14 of 409 comments (clear)

  1. Borland's still around? by CyberSnyder · · Score: 4, Funny

    Guess I've been doing too much Unix...

  2. Ugly workaround? by evil-osm · · Score: 5, Funny

    There are workarounds, but you won't like them.

    Use Windows? (ducks)

    --


    E.

    Never rub another man's rhubarb - The Joker
    1. Re:Ugly workaround? by Dan512 · · Score: 5, Funny

      While listening to the wineconf presentations I heard one guy talking about a scheme using goto statements.

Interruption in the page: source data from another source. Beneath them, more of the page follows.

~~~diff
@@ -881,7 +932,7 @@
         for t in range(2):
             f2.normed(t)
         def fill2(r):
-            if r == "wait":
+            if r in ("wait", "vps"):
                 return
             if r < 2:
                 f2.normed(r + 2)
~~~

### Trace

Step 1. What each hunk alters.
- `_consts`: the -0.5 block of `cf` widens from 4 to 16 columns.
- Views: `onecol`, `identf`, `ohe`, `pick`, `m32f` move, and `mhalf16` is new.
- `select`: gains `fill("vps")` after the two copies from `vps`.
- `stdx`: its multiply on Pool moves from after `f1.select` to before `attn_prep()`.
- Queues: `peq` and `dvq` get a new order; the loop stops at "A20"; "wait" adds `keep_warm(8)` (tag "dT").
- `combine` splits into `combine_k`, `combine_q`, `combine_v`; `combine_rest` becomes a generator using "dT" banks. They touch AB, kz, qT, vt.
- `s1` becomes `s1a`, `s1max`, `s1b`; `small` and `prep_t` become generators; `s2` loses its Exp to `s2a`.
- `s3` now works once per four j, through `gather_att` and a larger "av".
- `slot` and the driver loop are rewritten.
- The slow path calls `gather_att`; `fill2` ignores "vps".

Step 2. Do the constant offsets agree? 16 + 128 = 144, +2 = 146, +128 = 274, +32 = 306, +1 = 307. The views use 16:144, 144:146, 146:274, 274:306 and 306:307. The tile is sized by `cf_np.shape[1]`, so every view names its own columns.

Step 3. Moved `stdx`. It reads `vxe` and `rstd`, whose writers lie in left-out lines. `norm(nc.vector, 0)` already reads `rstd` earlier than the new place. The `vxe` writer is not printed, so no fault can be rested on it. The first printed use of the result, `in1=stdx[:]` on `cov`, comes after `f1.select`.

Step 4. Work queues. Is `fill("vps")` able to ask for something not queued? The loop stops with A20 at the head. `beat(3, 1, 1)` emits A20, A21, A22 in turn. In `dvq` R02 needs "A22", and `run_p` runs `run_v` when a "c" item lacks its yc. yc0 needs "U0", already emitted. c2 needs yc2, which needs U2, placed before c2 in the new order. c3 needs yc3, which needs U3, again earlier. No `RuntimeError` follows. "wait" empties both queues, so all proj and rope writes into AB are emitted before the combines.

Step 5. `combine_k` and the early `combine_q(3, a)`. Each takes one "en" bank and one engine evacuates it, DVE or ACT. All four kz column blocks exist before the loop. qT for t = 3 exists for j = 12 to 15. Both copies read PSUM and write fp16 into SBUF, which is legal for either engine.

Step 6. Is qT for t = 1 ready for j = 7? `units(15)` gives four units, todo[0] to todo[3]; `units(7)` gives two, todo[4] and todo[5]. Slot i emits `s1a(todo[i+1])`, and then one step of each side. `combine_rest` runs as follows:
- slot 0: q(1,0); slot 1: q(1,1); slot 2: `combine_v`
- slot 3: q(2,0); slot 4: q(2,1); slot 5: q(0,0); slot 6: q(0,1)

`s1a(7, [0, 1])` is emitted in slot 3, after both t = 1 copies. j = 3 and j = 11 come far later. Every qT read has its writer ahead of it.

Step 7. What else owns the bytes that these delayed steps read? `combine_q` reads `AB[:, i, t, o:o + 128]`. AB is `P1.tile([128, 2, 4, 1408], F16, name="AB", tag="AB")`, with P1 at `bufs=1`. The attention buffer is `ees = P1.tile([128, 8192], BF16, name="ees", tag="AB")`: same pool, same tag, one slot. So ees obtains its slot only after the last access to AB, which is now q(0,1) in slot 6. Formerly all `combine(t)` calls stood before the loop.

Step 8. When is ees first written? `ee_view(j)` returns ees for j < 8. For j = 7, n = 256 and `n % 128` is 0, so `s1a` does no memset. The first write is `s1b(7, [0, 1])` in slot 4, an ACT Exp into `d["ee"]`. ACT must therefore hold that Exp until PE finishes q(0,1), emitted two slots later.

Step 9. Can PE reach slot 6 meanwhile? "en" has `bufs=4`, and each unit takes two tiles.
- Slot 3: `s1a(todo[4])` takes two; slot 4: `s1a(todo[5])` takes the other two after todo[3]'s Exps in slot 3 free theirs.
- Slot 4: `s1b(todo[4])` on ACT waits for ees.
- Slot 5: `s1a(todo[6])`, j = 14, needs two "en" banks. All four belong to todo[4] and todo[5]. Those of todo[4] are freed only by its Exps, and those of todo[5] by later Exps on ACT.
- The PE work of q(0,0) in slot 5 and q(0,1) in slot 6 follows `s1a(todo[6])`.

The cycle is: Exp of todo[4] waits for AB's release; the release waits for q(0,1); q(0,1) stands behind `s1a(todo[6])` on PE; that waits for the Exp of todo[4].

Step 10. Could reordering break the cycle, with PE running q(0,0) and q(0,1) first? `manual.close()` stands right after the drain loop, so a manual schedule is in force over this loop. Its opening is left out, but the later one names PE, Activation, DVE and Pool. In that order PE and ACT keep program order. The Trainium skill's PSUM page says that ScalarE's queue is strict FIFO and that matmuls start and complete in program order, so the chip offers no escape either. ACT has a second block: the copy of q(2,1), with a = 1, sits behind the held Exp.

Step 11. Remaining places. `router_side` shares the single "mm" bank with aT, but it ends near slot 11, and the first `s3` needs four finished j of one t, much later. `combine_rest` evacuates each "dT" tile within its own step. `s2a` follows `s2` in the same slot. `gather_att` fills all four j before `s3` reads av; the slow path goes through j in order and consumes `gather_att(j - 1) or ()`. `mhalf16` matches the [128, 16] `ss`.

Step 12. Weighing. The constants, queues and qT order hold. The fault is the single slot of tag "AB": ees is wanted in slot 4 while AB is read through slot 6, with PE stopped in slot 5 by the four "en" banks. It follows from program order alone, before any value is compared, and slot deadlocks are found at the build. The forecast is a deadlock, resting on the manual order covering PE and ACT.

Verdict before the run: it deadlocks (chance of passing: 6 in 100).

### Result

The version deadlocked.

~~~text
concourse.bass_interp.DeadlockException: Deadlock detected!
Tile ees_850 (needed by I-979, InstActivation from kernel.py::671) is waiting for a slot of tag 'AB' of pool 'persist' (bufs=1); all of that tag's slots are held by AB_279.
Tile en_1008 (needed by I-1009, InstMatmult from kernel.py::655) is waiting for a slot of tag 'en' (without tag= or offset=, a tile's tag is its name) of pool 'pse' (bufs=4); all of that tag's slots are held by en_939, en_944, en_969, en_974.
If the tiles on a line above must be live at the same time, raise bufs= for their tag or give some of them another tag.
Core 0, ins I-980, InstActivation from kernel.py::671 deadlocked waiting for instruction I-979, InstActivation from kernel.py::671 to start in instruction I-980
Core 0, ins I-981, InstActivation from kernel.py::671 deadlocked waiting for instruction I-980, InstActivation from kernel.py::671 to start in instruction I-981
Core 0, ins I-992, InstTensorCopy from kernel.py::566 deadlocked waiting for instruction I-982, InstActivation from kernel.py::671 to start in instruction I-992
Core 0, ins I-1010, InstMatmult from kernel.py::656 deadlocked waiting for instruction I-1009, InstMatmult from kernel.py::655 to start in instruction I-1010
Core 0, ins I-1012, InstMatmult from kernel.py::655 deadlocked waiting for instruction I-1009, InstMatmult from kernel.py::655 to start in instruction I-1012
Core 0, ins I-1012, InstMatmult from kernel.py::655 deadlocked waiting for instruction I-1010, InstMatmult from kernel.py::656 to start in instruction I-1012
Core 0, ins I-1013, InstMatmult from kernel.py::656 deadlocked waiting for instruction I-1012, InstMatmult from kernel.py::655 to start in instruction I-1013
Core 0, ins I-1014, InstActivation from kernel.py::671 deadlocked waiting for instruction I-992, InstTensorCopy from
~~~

    2. Re:Ugly workaround? by happyfrogcow · · Score: 2, Funny

      While listening to the wineconf presentations I heard one guy talking about a scheme using goto statements.

      Scheme with goto statements! That would be brilliantly evil!

  3. Thanks! by jwthompson2 · · Score: 2, Funny

    There are workarounds, but you won't like them.
    Thanks Marvin!

    --
    Even if I knew that tomorrow the world would go to pieces, I would still plant my apple tree. -Martin Luther
  4. Solution: by Anonymous Coward · · Score: 2, Funny

    IIRC there is a version of DeCSS that works similarly:

    1. Take function.c, where function.c is the patented software.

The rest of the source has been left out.